La durabilité de ces exploitations agricoles tient beaucoup à leurs pratiques culturales et à la gestion de leurs élevages : l’agriculture de proximité, comme toutes les autres, tient bien mieux la route lorsqu’elle fait le choix de l’agro-écologie. Cette démarche, qui tend à valoriser au mieux les potentialités naturelles des écosystèmes, profite à l’exploitation et à sa productivité, comme au milieu social dans lequel elle s’épanouit.
L’agro-écologie, reposant tant sur les savoirs paysans que sur la recherche agronomique, apporte de bons rendements, une autonomie accrue vis à vis des fournisseurs d’intrants, et in fine des gains de revenus.

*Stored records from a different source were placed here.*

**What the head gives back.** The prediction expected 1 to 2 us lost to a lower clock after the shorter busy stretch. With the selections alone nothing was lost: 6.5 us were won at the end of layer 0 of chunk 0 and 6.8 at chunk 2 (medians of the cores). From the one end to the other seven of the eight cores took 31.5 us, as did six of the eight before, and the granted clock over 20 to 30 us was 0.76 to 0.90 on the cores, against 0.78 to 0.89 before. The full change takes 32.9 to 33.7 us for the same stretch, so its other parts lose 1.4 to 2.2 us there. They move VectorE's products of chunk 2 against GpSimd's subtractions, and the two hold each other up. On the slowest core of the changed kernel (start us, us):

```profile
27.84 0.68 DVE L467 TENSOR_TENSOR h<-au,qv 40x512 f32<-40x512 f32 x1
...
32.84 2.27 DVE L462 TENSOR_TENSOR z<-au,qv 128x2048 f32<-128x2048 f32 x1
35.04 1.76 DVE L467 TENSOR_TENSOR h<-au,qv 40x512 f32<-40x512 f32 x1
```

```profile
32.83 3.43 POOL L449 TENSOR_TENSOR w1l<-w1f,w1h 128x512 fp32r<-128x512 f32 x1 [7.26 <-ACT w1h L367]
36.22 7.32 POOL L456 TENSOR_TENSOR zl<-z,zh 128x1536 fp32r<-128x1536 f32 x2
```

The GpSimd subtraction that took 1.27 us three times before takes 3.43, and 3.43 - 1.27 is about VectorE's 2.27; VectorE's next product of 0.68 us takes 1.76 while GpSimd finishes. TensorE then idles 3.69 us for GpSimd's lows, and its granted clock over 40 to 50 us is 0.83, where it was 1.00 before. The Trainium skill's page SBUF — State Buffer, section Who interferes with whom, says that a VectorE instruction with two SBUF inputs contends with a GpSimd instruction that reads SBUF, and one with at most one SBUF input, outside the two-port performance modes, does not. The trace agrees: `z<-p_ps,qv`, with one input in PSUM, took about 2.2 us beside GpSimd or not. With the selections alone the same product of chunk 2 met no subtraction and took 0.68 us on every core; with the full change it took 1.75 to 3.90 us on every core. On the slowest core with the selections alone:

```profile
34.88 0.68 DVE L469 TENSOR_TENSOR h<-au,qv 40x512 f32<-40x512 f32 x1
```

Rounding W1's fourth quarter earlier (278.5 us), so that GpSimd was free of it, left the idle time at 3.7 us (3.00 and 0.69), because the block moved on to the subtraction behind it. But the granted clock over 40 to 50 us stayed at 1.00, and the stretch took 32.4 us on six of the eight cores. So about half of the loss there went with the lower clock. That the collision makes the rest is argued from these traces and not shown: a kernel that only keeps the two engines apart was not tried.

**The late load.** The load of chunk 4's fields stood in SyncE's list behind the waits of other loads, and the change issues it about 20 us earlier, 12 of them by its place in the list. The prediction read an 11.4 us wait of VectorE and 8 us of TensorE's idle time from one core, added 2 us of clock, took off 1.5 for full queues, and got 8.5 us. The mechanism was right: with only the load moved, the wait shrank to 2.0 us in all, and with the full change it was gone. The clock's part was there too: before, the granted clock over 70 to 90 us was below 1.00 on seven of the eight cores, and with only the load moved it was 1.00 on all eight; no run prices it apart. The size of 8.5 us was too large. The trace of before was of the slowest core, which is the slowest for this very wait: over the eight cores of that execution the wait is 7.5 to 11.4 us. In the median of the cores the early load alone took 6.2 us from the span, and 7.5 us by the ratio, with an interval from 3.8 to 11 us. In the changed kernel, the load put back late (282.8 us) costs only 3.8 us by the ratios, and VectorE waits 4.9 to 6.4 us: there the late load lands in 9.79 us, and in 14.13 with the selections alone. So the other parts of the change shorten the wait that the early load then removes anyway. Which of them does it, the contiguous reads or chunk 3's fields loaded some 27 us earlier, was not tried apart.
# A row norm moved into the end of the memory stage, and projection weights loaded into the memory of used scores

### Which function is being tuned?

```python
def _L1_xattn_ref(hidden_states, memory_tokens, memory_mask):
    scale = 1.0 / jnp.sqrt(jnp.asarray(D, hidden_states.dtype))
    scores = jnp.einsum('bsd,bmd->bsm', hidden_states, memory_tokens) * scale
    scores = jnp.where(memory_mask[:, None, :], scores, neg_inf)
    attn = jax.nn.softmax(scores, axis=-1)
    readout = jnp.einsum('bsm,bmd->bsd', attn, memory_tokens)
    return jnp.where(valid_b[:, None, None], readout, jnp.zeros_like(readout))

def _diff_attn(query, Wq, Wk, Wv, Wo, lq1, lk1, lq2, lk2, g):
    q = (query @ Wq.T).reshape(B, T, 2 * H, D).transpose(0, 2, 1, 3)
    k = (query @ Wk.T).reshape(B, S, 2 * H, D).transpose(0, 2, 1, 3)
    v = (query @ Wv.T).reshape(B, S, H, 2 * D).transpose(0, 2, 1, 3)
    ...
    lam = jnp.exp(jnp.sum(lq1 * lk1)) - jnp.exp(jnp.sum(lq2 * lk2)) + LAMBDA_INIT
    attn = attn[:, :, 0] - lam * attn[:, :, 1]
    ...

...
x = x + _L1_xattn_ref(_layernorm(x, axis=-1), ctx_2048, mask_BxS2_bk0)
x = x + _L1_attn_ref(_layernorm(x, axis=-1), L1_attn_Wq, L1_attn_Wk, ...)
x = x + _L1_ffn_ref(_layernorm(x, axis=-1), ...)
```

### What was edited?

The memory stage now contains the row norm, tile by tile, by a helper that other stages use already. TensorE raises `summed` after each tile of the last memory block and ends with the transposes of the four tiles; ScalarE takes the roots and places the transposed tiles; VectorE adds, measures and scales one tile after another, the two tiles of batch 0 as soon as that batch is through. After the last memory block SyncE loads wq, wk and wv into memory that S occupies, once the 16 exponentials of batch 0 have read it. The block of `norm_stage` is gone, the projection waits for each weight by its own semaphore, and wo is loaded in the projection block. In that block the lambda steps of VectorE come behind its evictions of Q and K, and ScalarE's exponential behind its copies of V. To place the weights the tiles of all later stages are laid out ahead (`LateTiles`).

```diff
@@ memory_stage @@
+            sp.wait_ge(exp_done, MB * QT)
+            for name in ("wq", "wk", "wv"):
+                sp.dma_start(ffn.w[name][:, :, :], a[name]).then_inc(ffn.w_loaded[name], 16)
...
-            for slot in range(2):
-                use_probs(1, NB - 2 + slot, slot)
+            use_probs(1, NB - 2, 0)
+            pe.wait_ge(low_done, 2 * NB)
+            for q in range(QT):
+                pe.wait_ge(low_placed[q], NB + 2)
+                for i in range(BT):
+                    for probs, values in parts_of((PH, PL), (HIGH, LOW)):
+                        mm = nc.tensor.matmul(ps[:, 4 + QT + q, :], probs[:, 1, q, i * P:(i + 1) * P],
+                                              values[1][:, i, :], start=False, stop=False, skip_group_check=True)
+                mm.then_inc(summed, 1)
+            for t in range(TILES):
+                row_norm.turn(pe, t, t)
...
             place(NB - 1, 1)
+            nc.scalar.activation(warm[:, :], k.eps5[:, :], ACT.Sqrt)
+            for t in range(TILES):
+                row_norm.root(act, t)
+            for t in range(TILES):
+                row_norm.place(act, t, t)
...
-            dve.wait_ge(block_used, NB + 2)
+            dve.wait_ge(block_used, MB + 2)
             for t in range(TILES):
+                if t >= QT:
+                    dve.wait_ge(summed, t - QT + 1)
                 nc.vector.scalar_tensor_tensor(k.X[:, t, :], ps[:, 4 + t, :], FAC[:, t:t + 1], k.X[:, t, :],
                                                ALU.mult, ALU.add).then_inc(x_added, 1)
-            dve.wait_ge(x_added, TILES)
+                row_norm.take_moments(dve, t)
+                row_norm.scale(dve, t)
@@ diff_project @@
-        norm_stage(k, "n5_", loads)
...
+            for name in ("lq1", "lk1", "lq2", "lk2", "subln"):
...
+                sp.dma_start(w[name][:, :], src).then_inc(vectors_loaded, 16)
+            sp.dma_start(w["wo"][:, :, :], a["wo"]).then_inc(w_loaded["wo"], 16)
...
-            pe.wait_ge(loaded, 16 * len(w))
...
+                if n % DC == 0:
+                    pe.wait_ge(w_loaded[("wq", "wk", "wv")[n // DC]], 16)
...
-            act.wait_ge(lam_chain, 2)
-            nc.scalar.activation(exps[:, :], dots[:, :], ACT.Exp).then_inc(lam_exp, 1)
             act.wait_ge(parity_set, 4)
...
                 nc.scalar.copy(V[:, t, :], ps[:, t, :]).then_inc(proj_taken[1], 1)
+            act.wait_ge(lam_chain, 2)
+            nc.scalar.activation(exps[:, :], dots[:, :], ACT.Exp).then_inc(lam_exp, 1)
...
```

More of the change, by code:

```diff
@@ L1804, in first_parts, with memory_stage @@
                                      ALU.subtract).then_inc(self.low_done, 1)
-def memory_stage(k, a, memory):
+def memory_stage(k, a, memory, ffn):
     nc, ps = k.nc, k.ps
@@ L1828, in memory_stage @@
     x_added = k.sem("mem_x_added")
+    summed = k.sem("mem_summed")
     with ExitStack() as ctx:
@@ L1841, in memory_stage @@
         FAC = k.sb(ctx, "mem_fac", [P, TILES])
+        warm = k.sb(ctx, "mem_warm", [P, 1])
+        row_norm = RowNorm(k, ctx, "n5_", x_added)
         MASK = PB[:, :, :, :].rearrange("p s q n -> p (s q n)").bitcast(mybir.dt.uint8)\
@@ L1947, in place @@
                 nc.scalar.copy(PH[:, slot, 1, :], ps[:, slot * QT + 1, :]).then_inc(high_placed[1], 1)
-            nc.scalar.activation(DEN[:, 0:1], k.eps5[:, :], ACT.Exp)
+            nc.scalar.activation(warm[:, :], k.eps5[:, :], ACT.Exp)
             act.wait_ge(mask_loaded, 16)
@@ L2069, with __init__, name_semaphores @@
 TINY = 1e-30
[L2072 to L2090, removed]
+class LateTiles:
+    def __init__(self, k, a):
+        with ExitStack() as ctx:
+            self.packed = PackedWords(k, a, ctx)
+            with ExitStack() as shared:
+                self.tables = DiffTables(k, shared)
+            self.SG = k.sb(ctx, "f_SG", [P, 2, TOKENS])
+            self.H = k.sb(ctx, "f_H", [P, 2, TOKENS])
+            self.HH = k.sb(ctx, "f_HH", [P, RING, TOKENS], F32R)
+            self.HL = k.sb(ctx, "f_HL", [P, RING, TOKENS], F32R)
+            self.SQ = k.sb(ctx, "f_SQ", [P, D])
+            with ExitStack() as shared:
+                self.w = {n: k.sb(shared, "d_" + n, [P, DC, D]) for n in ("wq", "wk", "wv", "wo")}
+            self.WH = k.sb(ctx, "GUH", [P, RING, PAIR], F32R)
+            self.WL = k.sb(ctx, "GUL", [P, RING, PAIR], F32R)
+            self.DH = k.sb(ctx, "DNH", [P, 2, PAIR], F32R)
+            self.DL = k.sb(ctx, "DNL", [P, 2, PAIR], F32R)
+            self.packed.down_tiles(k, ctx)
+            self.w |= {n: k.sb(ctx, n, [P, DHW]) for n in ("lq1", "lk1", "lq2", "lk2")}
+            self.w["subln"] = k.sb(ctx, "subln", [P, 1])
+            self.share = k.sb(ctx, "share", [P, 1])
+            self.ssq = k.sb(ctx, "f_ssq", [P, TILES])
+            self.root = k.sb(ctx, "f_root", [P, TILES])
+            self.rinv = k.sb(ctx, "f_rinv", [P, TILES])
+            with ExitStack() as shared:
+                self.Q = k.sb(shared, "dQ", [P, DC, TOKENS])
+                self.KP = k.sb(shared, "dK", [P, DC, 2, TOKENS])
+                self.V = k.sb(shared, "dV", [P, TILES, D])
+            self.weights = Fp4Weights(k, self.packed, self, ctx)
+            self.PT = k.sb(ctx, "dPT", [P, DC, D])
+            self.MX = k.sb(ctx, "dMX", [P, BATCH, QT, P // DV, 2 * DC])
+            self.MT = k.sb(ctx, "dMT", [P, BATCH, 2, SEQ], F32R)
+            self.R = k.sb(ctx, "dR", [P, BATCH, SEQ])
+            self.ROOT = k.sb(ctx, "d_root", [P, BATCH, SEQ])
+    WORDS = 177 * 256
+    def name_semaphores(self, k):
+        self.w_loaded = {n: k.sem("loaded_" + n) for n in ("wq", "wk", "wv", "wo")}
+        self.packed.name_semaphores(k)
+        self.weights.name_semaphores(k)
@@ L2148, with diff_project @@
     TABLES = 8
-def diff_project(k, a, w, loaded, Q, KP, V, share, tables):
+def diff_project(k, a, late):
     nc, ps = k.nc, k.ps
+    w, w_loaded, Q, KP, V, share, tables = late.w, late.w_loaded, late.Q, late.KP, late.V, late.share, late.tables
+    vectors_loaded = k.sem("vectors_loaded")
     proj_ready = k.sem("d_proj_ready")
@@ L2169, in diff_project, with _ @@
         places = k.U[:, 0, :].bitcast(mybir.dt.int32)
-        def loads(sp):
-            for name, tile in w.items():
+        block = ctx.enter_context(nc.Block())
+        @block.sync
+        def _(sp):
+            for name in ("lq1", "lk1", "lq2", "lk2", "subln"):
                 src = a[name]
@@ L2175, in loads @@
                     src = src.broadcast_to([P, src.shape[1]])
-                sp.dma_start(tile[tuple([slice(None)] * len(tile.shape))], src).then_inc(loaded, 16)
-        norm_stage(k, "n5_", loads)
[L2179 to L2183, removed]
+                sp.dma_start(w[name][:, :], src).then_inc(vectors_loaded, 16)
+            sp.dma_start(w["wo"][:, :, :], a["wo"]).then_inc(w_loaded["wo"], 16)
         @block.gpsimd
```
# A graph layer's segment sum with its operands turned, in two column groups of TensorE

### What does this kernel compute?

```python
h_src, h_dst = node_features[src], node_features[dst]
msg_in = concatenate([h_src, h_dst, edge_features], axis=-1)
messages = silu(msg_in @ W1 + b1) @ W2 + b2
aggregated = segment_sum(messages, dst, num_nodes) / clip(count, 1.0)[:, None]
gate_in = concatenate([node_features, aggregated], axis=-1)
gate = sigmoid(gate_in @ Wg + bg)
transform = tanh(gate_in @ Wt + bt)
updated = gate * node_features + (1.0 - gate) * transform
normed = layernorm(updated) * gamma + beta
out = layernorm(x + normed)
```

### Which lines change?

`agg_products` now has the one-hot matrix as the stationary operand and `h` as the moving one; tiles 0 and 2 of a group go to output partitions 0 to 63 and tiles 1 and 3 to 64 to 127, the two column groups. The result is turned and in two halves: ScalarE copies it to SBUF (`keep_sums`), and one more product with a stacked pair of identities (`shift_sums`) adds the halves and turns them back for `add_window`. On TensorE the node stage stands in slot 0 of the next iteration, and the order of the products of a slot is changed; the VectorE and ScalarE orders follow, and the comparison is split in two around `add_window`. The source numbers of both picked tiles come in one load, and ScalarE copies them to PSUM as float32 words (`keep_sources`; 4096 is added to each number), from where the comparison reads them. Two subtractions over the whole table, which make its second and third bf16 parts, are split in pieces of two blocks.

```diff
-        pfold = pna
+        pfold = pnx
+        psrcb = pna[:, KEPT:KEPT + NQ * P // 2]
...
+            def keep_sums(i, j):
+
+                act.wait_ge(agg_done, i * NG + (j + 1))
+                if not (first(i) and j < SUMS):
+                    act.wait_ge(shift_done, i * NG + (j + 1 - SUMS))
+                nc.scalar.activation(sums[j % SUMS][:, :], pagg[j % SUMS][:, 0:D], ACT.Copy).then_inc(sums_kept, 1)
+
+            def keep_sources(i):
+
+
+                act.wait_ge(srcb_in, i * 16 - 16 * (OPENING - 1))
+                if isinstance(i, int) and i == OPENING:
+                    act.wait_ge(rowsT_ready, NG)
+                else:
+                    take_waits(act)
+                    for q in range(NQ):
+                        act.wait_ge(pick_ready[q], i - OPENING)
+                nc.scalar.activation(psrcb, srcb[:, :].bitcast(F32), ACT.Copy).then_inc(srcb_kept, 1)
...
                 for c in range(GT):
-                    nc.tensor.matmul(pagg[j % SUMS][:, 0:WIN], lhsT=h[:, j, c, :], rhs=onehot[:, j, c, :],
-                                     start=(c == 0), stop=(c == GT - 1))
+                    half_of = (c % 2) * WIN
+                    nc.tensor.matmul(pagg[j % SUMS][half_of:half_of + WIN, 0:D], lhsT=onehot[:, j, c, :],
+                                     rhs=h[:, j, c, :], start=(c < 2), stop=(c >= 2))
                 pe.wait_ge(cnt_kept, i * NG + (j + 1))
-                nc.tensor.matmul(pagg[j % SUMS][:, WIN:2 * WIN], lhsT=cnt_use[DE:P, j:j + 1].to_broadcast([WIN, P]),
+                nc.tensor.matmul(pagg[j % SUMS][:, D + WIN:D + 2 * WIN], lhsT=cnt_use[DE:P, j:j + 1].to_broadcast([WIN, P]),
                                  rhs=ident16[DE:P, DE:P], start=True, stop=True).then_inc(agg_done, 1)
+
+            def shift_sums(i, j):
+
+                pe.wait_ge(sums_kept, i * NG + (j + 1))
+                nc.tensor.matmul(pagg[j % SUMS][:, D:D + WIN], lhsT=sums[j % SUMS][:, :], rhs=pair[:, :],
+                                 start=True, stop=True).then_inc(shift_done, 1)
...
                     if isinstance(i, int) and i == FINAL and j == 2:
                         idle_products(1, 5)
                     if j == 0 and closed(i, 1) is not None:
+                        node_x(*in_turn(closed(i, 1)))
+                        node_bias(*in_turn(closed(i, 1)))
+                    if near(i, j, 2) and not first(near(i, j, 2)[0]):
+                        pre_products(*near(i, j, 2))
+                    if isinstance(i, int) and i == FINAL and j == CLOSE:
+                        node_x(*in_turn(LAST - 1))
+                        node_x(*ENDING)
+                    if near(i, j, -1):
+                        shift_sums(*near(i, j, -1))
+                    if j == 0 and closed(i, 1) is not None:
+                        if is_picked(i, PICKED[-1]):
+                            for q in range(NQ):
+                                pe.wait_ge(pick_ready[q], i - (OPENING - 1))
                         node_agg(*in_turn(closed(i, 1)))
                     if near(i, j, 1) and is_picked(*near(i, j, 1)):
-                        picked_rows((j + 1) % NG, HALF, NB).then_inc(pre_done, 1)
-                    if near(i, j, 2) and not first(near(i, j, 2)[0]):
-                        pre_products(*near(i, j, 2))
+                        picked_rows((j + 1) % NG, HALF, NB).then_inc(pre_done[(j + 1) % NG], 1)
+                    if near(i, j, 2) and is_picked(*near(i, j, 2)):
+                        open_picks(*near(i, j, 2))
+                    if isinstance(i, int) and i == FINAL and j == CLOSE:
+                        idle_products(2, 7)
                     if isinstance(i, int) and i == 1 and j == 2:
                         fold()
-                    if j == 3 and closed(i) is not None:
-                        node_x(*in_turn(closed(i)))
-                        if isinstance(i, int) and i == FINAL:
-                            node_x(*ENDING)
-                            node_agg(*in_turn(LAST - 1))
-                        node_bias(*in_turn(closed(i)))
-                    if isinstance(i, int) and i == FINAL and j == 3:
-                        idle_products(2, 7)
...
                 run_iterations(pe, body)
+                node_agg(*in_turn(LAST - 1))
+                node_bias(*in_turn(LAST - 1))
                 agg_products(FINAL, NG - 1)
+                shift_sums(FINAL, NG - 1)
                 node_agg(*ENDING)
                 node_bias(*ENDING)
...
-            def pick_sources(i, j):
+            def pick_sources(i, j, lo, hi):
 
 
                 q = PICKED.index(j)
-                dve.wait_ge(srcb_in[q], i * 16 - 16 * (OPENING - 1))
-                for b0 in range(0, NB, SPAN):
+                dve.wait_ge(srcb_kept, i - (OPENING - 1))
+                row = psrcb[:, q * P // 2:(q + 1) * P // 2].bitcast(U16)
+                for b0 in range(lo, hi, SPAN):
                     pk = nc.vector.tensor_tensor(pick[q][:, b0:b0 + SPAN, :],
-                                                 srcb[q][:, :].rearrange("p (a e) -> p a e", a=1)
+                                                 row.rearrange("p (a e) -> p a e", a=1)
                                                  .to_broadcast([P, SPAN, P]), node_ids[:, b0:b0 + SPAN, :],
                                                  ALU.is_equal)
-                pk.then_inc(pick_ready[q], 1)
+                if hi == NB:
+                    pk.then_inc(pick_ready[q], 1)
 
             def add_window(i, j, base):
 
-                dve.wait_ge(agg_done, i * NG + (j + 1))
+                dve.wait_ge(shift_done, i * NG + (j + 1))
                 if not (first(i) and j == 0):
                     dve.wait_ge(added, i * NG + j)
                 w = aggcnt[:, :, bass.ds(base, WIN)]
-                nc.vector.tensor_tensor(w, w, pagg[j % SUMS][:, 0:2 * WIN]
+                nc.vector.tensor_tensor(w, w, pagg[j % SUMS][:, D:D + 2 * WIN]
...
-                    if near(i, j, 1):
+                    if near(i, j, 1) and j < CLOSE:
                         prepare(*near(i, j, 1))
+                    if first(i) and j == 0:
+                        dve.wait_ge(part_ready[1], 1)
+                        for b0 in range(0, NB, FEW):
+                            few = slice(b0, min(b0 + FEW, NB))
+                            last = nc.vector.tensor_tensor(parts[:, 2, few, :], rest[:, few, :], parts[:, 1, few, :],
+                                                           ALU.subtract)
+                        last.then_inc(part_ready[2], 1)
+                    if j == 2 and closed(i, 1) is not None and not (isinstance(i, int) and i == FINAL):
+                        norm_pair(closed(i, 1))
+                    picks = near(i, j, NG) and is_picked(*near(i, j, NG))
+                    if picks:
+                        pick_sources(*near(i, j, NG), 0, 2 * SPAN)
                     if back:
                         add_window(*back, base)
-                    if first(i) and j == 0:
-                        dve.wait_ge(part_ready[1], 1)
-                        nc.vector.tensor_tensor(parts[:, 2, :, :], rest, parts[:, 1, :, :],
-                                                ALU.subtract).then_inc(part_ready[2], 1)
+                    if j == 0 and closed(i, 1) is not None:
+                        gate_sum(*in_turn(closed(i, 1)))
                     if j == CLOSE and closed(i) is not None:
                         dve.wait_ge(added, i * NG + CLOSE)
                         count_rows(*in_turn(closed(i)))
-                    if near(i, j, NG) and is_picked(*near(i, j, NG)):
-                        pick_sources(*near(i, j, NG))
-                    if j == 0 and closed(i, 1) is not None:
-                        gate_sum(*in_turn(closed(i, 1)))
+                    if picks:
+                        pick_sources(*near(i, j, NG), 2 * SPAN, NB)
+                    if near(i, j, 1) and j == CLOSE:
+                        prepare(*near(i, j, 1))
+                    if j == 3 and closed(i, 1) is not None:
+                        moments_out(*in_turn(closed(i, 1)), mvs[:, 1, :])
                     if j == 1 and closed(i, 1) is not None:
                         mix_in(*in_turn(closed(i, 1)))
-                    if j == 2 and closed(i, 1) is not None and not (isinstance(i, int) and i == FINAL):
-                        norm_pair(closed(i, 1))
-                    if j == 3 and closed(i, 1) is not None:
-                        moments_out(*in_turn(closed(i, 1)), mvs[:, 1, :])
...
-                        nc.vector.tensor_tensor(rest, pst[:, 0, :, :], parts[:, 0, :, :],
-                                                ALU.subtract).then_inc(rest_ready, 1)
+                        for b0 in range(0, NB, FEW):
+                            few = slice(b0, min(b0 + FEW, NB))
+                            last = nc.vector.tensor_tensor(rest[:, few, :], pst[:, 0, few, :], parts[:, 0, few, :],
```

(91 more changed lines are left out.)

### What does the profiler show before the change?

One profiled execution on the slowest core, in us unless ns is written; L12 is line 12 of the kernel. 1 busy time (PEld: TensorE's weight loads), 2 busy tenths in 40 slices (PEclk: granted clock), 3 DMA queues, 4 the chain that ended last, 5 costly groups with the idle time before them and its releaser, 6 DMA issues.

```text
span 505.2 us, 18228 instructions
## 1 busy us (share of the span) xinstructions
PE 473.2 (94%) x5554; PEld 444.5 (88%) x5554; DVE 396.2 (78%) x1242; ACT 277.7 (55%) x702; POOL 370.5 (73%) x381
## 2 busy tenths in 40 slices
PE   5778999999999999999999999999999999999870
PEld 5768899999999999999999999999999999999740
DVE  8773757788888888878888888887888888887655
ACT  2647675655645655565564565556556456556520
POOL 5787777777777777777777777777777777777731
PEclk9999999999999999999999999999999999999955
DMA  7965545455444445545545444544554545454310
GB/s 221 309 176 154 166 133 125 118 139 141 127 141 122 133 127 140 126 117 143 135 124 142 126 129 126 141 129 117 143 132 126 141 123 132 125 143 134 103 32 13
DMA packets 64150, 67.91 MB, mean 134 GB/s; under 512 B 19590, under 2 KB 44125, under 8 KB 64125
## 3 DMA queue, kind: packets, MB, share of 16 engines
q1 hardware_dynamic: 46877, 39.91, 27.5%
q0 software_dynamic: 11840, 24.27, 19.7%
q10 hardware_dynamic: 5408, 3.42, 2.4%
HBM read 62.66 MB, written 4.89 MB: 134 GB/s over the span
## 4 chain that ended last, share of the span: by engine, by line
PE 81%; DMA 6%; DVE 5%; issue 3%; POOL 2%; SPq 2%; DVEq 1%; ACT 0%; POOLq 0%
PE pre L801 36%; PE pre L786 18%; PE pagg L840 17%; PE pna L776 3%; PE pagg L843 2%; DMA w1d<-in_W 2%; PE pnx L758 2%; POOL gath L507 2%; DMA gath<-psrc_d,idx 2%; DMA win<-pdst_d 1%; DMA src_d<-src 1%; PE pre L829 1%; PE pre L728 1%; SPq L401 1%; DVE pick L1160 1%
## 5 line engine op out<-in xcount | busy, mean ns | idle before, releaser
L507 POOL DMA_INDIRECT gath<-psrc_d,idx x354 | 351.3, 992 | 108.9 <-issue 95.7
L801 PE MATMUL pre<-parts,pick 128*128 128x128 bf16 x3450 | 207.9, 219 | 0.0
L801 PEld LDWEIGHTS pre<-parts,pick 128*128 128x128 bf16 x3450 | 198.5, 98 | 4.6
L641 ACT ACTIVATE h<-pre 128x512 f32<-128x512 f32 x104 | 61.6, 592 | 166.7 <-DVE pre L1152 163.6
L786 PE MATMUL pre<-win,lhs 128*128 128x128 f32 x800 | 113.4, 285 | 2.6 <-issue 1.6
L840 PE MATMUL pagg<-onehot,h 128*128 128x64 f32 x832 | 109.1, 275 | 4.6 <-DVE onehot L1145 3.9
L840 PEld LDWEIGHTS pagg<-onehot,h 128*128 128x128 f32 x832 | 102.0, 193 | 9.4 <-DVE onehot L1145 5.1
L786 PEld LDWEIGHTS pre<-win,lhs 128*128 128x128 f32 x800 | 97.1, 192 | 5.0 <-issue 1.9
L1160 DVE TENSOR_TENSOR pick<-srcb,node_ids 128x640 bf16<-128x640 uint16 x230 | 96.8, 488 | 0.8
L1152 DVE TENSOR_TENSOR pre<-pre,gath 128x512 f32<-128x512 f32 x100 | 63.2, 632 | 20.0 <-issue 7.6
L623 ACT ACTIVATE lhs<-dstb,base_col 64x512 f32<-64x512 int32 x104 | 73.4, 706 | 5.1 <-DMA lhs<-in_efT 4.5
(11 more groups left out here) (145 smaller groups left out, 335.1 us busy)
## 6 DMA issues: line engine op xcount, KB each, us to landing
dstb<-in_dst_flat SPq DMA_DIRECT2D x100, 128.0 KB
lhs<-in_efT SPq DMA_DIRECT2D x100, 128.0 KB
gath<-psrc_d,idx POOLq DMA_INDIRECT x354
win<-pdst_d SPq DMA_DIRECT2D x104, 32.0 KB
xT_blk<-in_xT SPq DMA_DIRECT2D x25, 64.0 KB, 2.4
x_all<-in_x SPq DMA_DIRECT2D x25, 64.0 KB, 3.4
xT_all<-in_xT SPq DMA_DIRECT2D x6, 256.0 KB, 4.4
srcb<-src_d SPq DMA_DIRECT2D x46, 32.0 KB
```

Elle assure la fertilité durable des sols comme le respect des équilibres naturels ; elle contribue à la séquestration du carbone et à la protection du territoire contre les évènements climatiques extrêmes. L’agriculture paysanne devient ainsi créatrice d’emplois locaux, directs et dans les services induits. De telles perspectives freinent l’exode rural et les migrations.
L’agriculture doit devenir une priorité, sinon la priorité, pour l’aide au développement. A l’heure de la transition écologique, de la lutte contre le changement climatique et des Objectifs du développement durable, et au moment où la Banque Mondiale elle-même affirme que tout investissement dans l’agriculture est 4 fois plus bénéfique que tout autre pour lutter contre la pauvreté, une triple démarche devrait inspirer l’aide : concentrer l’effort sur les immenses zones rurales où vit la moitié des hommes sur terre ; privilégier un développement territorial intégré, élément actif d’une économie locale durable, à même de fournir à l’échelle du monde des millions d’emplois décents ; orienter l’aide vers l’agro-écologie, c’est-à-dire vers une agriculture de bon sens, celle que nous n’aurions jamais dû quitter, productrice et profitable, protectrice des sols et de l’environnement, résiliente face aux errements du climat, porteuse pour les hommes de mieux-être et de stabilité. Y-a-t-il un thème plus juste, en même temps que plus efficace, pour réorienter nos aides au développement ?
Agrisud International, AVSF, le CARI et le GRET sont quatre ONG françaises membres du GTAE, Groupe de travail sur les transitions agro-écologiques. Elles soutiennent les agricultures familiales et se sont regroupées pour mesurer avec la recherche, l’impact de l’agro-écologie et valider les conditions requises pour sa diffusion au service des populations et territoires ruraux.